THE EVENT: The Iraqi government and numerous international oil companies failed Tuesday to agree financial terms for all but one of a series of new contracts to boost output at the country's existing oil and gas fields, resulting in the failure of seven out of eight of the tenders.

A consortium led by BP PLC (BP) and China National Petroleum Co. (0135.HK) won the first contract awarded, to boost output at Iraq's largest oil field, Rumaila, but consortia led by Exxon Mobil Corp. (XOM), Eni SpA (E), CNOOC Ltd. (CEO) and ConocoPhillips (COP) all rejected the Iraqi government's offers of payments for contracts on other fields, saying the prices were too low.

The Iraqi government concluded the bidding process and asked the companies to resubmit bids.

THE DETAIL: BP and CNPC initially asked the Iraqi government for a payment of $3.99 for each additional barrel of oil they can extract from the 17 billion barrel Rumaila field, but eventually accepted $2 a barrel from the government. The consortium plans to raise Rumaila's production from 1.1 million barrels of oil per day currently to 2.85 million barrels a day.

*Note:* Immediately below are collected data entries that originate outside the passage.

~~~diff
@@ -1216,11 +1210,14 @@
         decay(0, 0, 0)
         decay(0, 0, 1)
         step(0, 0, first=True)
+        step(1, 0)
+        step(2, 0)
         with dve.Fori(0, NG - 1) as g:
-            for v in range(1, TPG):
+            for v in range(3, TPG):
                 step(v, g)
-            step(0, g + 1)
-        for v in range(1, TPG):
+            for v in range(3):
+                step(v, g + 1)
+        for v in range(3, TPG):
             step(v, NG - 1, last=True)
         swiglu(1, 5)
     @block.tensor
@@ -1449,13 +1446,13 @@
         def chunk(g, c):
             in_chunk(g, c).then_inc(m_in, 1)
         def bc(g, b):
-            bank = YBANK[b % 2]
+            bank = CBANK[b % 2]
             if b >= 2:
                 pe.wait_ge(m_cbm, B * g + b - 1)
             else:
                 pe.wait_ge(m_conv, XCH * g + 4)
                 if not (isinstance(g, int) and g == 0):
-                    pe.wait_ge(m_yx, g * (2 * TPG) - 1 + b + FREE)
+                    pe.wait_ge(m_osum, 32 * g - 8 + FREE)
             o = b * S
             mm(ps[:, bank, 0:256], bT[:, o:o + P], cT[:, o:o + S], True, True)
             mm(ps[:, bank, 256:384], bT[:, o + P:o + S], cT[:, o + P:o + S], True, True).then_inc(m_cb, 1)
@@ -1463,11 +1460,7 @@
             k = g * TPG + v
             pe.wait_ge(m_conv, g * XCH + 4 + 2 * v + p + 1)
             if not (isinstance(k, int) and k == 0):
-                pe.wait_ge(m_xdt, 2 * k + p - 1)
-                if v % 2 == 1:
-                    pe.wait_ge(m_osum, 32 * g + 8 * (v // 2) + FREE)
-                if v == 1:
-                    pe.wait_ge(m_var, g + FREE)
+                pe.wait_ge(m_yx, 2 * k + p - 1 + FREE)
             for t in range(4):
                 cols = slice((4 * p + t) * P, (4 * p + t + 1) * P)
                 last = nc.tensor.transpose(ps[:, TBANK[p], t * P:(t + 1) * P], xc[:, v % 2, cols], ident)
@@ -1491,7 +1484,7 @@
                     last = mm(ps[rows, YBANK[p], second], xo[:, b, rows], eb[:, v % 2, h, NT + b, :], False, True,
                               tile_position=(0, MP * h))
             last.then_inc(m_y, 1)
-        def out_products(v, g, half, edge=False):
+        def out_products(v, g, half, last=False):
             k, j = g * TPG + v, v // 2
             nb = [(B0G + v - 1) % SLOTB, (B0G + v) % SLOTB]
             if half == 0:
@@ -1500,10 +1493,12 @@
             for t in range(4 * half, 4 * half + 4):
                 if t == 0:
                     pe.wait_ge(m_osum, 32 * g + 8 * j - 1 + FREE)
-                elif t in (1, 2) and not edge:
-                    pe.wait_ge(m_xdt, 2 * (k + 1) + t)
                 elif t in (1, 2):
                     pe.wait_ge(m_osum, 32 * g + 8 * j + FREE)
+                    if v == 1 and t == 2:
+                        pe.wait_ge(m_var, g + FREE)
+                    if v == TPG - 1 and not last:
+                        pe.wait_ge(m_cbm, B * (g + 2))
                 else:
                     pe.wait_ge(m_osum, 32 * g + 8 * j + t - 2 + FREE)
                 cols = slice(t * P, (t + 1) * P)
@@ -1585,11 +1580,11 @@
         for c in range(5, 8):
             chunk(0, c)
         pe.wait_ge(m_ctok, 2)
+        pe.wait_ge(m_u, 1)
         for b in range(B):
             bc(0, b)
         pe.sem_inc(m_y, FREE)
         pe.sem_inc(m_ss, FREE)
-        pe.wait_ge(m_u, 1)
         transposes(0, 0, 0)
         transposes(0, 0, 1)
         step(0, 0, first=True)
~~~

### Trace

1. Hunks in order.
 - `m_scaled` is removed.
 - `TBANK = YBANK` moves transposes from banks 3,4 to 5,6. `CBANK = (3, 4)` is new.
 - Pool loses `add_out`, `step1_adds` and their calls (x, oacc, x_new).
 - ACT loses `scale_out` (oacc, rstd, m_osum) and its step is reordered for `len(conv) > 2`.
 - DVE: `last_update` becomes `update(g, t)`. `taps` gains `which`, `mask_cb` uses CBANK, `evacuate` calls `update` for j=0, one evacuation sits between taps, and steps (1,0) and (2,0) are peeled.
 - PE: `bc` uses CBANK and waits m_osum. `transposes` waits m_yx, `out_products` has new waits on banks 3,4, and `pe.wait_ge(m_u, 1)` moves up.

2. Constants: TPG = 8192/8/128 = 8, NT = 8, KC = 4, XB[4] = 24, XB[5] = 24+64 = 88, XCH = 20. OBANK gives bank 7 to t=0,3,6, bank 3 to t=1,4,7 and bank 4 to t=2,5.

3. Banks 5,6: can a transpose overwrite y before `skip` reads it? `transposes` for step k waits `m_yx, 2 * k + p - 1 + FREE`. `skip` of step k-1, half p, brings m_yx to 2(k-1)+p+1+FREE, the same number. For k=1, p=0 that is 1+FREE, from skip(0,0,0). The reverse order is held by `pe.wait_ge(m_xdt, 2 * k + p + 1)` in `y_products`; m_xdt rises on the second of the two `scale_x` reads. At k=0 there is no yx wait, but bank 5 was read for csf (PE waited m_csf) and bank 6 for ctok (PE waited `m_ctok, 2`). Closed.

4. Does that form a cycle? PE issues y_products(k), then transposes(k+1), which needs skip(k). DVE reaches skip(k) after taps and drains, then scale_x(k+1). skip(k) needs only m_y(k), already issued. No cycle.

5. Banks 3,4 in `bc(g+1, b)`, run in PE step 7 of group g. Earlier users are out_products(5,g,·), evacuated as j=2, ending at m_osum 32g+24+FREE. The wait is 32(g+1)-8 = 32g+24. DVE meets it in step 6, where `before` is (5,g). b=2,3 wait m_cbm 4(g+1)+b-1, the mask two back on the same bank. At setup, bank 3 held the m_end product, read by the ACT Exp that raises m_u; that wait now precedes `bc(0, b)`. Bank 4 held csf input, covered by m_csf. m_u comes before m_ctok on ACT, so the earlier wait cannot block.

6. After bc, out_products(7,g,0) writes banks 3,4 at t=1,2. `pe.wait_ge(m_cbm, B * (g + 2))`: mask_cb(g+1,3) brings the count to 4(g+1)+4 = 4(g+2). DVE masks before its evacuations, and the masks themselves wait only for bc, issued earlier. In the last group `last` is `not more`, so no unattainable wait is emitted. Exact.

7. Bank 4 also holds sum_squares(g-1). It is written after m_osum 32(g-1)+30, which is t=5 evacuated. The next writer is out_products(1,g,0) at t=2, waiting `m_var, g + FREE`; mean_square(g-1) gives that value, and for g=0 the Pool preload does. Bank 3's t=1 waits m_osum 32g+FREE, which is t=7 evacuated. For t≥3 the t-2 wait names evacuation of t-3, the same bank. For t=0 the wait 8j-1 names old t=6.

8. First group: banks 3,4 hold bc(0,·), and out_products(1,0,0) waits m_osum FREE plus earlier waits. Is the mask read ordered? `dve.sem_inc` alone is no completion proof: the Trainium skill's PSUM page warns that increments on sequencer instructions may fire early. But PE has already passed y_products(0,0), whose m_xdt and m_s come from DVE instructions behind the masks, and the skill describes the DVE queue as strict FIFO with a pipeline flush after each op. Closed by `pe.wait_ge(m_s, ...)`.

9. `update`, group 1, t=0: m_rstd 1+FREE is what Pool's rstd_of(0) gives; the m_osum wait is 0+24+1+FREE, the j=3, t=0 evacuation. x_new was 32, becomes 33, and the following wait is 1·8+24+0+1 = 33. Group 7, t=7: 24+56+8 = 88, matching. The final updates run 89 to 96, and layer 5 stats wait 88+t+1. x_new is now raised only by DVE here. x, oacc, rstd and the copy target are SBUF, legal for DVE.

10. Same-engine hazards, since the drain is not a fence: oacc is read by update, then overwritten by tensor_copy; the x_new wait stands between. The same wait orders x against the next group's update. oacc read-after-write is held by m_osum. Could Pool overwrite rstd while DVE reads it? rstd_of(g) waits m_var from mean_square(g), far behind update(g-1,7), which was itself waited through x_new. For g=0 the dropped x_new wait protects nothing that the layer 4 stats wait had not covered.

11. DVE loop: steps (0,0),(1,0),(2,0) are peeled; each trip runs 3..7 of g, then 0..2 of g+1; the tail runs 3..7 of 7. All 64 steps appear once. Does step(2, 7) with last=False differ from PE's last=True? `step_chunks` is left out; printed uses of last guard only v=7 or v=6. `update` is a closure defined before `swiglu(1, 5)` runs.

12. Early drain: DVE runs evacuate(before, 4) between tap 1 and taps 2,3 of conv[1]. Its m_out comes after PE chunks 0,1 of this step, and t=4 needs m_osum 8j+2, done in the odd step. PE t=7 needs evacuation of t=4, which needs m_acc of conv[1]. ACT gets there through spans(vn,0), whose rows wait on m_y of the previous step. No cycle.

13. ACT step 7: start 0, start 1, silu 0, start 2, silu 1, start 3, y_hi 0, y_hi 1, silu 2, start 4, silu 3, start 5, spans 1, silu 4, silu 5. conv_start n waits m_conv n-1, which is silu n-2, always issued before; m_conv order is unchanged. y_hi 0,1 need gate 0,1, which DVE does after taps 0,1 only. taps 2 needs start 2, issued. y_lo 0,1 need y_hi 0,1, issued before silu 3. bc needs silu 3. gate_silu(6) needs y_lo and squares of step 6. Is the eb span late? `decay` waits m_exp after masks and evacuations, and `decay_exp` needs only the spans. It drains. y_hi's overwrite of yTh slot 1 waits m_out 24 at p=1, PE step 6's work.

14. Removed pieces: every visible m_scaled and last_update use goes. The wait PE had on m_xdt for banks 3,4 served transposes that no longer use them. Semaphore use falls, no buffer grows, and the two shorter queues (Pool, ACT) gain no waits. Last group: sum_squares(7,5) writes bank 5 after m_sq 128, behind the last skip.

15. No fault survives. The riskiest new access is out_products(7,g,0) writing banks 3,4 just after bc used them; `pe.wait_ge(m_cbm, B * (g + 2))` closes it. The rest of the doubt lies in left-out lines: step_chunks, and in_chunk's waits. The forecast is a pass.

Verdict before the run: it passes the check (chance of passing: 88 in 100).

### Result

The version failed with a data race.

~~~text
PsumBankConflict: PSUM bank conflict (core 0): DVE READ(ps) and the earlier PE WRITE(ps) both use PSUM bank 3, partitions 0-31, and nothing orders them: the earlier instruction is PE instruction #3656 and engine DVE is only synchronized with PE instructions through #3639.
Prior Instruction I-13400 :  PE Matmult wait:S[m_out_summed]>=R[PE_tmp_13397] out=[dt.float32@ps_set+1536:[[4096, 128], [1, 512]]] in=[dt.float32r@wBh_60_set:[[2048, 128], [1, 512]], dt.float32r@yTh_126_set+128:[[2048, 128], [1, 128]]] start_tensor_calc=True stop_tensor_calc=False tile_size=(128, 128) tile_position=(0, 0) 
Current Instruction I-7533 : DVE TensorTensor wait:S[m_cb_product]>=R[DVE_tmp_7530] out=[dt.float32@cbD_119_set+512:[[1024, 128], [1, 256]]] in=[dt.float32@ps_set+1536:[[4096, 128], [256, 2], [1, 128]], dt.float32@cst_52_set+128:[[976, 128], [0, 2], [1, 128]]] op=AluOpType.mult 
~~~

Other companies were unable to reach a compromise. ConocoPhillips rejected the government's offer of $4 per barrel of extra output from the Bai Hassan oil field, which was far below the $26.70 per barrel they were seeking.

The government's payment offers for the Missan, Zubair and West Qurna Phase 1 fields also were rejected by the companies due to similar gulfs in payment expectations between the two sides.

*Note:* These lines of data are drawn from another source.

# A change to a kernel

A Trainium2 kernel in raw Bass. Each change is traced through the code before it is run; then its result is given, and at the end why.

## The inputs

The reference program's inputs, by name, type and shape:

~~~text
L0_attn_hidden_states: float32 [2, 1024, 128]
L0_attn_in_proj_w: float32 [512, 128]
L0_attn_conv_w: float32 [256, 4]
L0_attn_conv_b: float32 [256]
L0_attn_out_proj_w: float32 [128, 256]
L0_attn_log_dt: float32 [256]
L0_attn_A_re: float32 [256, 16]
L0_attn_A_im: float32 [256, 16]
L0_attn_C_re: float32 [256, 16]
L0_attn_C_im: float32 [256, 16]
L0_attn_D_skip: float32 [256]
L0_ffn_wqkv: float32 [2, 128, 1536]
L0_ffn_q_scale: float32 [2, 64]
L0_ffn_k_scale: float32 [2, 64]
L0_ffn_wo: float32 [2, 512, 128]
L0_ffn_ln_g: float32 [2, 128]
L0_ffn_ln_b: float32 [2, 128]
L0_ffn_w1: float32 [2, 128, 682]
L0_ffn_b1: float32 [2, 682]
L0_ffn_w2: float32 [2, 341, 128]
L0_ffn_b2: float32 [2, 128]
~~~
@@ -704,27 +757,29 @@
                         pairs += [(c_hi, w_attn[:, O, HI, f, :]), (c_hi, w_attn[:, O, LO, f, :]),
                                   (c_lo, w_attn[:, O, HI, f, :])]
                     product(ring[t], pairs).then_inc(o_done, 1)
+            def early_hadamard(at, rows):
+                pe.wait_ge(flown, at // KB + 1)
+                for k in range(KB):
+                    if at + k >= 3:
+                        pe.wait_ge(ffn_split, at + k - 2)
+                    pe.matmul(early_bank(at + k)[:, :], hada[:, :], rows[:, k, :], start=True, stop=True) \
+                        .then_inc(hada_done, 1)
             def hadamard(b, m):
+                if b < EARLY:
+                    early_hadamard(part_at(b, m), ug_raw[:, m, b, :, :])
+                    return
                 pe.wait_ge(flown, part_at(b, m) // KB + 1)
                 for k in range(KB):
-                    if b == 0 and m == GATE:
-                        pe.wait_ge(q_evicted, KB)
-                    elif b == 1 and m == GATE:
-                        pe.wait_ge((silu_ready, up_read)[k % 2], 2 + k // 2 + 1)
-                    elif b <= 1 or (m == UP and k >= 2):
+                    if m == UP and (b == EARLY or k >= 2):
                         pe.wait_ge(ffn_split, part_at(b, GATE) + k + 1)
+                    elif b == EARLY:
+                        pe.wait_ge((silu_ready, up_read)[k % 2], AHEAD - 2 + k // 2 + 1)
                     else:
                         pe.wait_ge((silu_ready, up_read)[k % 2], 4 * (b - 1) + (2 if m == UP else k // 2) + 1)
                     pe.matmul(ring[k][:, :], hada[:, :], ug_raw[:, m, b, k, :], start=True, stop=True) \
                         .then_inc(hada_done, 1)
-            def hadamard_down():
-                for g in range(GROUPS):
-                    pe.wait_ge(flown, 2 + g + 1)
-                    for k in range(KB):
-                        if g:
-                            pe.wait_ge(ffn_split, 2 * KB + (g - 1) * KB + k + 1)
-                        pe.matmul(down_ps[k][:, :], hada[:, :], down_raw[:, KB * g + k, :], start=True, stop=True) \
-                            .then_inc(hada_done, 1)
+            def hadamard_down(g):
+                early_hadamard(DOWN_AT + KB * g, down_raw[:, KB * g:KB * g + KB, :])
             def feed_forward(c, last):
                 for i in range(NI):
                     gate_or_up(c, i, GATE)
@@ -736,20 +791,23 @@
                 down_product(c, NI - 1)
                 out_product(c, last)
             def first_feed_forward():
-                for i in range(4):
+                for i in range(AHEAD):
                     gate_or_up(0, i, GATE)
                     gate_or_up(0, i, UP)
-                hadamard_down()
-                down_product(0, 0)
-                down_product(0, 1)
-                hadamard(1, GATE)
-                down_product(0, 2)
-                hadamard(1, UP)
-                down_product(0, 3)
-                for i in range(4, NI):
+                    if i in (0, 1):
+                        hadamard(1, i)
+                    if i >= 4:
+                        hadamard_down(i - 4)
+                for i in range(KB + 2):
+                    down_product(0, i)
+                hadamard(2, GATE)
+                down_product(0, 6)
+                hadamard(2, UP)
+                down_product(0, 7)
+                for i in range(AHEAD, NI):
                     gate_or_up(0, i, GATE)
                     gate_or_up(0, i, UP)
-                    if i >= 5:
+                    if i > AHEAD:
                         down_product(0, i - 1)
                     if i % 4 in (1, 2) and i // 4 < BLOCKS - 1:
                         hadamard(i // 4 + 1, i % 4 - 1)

A joint Royal Dutch Shell PLC (RDSB.LN) and China Petroleum and Petrochemical Corp. (SNP) for the Kirkuk oil contract and an Edison SpA-led (EDN.MI) bid for the Akkas gas field were still under consideration when the bidding process concluded.

THE BACKGROUND: This is Iraq's first oil and gas field tender open to international companies in nearly three decades. The bid round is expected to boost output by 1.5 million barrels a day by improving recovery at massive fields deprived of the latest technology by years of sanctions and insecurity.

Iraqi Prime Minister Nouri al-Maliki stood by Oil Minister Hussein al-Shahristani and decided to go ahead with the bid round, despite growing internal opposition. Shahristani has been under fire from an oil and gas panel at the national parliament, which blamed him for a sharp decline in production from Iraq's oil fields in the south. The lack of success in Tuesday's bidding round will not strengthen his position.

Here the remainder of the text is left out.